Peer learning activities were probably the favorite – participants organized recycling milk cartons workshop, and henna painting sessions, and cultural learning of course. Farewell party was on their to-do list as well, and they did it perfectly. Indeed, the activities run by participants themselves are the ones they cherish the most, and allows to claim ownership of the camp experiences.




Three. Evaluate it.

Our first experience was inspiring and we learned from it. I was nervous and exhausted, hoping for the experience to be perfect for everyone, so was the team of group leaders from partner organizations. This first camp was our pilot, a test run of a series of culture-meets-youth activities we want to keep on doing. And even though the overall evaluation by participants was very good, we identified ways of how to do a better job next time.

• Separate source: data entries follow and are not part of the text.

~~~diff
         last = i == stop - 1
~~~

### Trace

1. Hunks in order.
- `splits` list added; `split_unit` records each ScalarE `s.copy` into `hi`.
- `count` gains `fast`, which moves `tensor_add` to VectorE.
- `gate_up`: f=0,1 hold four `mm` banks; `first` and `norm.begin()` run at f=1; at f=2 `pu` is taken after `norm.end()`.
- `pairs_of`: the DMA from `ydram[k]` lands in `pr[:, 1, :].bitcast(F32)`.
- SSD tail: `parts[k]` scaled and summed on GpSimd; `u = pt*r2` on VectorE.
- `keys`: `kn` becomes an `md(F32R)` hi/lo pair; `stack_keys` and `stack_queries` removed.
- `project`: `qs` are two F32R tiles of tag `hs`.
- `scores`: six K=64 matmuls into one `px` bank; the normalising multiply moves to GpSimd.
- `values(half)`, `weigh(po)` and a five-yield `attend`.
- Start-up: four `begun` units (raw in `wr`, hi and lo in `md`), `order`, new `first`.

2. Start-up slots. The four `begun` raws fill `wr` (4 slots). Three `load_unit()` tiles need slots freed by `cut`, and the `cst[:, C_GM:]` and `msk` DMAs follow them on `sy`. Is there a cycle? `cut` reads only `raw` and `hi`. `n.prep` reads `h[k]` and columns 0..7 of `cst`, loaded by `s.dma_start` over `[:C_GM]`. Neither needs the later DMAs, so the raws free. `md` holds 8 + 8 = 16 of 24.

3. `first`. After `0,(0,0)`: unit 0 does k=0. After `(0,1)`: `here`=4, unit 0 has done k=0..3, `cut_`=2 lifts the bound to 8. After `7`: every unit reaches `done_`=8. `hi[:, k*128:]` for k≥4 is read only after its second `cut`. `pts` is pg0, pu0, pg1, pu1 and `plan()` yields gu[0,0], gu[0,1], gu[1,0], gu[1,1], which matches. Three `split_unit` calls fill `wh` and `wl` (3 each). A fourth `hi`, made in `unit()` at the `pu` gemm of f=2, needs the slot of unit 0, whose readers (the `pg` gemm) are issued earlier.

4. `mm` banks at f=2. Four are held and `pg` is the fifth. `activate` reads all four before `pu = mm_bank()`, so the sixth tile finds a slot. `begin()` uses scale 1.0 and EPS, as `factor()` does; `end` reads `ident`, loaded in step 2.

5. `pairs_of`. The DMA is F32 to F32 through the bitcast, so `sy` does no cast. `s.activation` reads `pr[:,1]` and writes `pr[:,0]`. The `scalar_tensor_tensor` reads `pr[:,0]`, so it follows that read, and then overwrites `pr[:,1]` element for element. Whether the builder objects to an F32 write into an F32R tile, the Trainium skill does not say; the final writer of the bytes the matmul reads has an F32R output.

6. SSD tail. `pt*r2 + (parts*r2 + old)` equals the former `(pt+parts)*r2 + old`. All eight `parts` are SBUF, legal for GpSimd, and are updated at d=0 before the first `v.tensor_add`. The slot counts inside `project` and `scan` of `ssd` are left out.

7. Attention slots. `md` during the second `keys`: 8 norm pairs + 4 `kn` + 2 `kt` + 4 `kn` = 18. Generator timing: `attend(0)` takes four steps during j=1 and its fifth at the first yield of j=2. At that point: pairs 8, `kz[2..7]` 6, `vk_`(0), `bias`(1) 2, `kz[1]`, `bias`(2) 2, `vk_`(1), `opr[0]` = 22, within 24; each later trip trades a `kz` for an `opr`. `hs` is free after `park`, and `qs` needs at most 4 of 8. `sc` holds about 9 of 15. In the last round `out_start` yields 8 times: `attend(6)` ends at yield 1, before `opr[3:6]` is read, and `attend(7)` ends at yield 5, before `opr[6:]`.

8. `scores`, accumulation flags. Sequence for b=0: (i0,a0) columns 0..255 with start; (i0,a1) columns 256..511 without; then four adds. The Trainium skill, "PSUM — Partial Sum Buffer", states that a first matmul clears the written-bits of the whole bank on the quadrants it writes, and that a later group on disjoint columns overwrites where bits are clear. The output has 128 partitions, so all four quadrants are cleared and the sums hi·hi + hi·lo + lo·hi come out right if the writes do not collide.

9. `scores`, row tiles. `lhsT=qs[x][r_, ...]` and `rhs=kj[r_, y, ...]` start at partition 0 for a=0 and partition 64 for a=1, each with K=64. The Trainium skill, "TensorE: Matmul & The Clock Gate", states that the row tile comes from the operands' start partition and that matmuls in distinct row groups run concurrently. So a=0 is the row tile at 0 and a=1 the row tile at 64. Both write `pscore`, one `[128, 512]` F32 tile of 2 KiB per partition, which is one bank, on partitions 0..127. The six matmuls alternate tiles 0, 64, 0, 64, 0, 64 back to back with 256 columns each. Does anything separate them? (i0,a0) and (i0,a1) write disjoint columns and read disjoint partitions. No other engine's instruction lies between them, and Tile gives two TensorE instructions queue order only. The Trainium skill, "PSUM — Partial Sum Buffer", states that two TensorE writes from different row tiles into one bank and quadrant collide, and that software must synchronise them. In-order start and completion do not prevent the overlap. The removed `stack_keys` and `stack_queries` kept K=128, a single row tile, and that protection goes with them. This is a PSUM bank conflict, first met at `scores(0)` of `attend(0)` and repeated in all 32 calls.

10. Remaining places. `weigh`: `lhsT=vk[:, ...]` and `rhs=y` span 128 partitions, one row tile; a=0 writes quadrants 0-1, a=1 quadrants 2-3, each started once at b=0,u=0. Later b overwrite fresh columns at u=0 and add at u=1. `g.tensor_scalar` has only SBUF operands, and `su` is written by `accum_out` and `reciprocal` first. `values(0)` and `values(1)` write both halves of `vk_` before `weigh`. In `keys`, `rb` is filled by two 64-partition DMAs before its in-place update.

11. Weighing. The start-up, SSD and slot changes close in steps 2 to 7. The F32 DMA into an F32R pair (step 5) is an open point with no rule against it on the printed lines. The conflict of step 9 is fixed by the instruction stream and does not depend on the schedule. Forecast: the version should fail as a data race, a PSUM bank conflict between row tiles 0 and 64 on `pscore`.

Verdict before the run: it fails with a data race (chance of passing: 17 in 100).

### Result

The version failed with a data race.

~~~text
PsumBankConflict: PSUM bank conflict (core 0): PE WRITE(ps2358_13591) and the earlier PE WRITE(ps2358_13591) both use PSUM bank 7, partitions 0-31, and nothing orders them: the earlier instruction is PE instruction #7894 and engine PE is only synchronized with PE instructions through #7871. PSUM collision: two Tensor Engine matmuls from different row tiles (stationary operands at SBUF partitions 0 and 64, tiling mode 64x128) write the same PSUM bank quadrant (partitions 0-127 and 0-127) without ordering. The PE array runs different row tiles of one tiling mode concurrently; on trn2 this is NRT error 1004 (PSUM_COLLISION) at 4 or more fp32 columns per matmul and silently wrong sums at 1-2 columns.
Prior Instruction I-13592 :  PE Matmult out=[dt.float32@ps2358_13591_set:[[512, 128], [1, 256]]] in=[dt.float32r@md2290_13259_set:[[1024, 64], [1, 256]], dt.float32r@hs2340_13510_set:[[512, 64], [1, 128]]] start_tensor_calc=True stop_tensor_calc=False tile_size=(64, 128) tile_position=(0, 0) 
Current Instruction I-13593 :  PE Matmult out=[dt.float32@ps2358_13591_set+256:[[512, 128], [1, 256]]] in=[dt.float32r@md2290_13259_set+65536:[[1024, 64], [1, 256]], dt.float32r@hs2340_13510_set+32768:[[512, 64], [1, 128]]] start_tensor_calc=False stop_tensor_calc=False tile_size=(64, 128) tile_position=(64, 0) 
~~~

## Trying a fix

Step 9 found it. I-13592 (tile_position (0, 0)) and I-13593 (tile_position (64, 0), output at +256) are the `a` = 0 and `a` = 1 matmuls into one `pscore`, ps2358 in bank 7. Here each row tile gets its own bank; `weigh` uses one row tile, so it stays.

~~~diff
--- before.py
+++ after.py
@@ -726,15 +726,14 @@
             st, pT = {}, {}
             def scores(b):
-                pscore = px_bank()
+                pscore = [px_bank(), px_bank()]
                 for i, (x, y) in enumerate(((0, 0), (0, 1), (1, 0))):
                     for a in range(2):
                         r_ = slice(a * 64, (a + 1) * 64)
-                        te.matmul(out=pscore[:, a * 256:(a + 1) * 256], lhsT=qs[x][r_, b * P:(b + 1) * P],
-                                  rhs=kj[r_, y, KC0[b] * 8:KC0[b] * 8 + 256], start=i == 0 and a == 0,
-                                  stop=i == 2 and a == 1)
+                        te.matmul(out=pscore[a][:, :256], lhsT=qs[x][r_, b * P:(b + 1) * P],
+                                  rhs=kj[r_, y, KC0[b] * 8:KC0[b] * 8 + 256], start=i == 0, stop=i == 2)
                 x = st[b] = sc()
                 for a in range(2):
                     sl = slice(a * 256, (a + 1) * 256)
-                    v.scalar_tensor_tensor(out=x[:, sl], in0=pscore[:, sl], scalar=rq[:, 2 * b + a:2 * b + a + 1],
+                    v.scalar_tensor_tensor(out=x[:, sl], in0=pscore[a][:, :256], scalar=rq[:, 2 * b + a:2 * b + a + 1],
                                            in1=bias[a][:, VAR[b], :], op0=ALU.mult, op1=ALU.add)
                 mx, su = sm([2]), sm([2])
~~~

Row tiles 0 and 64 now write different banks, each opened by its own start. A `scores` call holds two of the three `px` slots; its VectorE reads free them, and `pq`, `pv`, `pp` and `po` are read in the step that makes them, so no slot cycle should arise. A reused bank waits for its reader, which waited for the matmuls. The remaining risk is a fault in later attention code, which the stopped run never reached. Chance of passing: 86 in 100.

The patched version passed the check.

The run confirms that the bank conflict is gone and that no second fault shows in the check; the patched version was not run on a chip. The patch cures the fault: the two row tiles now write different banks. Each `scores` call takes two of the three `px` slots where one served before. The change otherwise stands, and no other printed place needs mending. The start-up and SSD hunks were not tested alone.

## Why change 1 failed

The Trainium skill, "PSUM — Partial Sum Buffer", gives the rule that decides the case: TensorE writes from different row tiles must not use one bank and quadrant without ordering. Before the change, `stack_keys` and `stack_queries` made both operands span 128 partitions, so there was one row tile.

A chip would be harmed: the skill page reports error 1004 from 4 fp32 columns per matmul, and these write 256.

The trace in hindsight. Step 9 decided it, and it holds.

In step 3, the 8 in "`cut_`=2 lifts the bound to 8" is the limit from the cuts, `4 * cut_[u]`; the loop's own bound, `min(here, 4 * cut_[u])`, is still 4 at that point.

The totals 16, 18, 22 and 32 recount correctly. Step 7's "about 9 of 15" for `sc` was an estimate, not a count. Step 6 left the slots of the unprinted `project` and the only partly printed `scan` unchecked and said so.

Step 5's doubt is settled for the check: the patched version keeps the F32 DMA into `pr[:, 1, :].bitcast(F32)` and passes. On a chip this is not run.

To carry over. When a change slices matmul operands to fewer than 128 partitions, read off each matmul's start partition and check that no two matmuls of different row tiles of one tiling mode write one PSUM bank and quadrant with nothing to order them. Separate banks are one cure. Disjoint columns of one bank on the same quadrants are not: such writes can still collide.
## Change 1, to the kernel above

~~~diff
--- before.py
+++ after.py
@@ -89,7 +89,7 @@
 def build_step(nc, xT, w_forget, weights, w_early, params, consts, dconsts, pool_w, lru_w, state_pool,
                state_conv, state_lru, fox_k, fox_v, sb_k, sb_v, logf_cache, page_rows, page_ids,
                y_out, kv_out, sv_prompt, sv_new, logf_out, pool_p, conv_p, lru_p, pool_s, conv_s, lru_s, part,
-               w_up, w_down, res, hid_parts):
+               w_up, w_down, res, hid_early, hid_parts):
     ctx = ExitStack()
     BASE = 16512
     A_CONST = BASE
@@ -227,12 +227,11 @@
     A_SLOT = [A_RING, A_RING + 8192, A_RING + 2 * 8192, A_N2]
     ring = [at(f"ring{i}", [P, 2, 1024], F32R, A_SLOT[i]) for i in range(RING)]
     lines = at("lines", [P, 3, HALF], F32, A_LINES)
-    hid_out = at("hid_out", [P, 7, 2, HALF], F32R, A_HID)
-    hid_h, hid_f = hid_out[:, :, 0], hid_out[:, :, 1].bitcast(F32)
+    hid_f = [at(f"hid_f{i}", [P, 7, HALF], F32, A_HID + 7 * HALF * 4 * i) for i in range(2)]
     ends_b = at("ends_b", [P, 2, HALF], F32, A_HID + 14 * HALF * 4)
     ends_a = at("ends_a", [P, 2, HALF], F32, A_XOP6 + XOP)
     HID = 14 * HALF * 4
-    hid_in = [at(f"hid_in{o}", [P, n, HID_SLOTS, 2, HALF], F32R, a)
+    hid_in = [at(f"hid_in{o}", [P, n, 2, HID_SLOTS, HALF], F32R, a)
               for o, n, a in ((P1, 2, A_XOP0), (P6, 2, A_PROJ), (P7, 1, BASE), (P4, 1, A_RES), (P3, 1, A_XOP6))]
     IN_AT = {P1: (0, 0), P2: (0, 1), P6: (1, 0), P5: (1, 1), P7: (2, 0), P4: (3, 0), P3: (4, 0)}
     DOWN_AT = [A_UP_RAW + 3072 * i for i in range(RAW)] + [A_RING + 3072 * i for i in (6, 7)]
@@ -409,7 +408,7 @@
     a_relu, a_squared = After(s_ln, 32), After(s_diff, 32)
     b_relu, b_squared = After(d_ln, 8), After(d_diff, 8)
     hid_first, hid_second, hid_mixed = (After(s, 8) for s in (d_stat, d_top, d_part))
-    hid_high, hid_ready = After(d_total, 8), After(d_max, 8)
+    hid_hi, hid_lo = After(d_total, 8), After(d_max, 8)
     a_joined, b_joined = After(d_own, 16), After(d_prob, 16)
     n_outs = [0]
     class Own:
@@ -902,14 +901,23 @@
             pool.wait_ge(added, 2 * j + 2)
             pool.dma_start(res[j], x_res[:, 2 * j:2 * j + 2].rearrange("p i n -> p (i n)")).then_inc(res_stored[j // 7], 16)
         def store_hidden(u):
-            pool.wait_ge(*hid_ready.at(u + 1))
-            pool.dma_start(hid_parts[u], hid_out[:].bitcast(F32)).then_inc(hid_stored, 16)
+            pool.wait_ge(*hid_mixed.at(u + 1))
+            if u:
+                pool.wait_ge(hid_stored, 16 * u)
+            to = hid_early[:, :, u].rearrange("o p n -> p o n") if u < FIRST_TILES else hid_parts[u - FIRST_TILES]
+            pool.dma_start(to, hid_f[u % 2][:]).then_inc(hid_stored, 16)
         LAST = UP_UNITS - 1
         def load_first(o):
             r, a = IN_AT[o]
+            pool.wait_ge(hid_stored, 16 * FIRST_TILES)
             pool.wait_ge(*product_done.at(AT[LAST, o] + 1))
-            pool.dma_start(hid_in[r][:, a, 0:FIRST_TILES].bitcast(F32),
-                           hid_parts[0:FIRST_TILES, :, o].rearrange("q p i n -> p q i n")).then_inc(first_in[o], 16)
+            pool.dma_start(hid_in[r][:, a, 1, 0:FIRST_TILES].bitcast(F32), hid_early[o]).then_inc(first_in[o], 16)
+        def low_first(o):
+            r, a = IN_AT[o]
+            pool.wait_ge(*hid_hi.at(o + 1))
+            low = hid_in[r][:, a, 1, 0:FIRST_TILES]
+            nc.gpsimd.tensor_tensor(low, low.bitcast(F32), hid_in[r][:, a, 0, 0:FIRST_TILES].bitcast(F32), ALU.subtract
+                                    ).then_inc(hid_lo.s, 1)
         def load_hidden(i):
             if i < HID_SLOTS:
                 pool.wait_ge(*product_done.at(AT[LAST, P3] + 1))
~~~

Firstly, finding the sweet spot where learning theme is still interesting and not too difficult and preparing participants for the activity can be a challenge, but we should do it better. Some traditional crafts are hard and take a long time, and it is okay. This mindset and preparation is both good for those who run workshops and participate in them. That is the point where heritage experts and non-formal education experts should work together to meet in the middle.

Secondly, focusing on narrow theme or going as wide as possible? That was a question we were asking ourselves before we started, so we decided to go wide. Next time we will try to go deep and work on value chain discovery, and we will see how that goes.

And last but not least, motivation of young people – how to make them interested in learning about the local heritage. Two follow-up projects came out of this experience, and one of them starts already this autumn.

TRADE Knowledge was supported by Erasmus+ Programme to help us meet partners from other European countries – both youth workers and cultural heritage experts and learn from their experience of running heritage-based non-formal learning activities to make next TRADE camps better.


Ekaterina Sysoeva

International coordinator

Hyvärilä Youth Centre

Photos by Margarida Martins

1.  Weaving workshop had its ups and downs, testing patience and resulting in some tangled threads. Under kind supervision of Oksana Uchen the mess of the colorful thread turned into beautiful woven bracelets. 

2.  Ikola Museum welcomed us to the paint-making kitchen. Meri-Anna Rossander and her professional team of museum experts guided us through the making process and history of local architecture. 

3.  Arild Endal from Midt-Troms museum shared tips of making the perfect roast in wet newspaper and engaged camp participants into fire- and food-making process, putting smiles on our faces and filling our tummies with delicious veggies, fish and meat.

4. We spent one sunny day in Ikola museum of wooden architecture where everyone could pick an activity they liked best: making of paint, building a roof, making wallets out of milk boxes, sketching or just playing outside.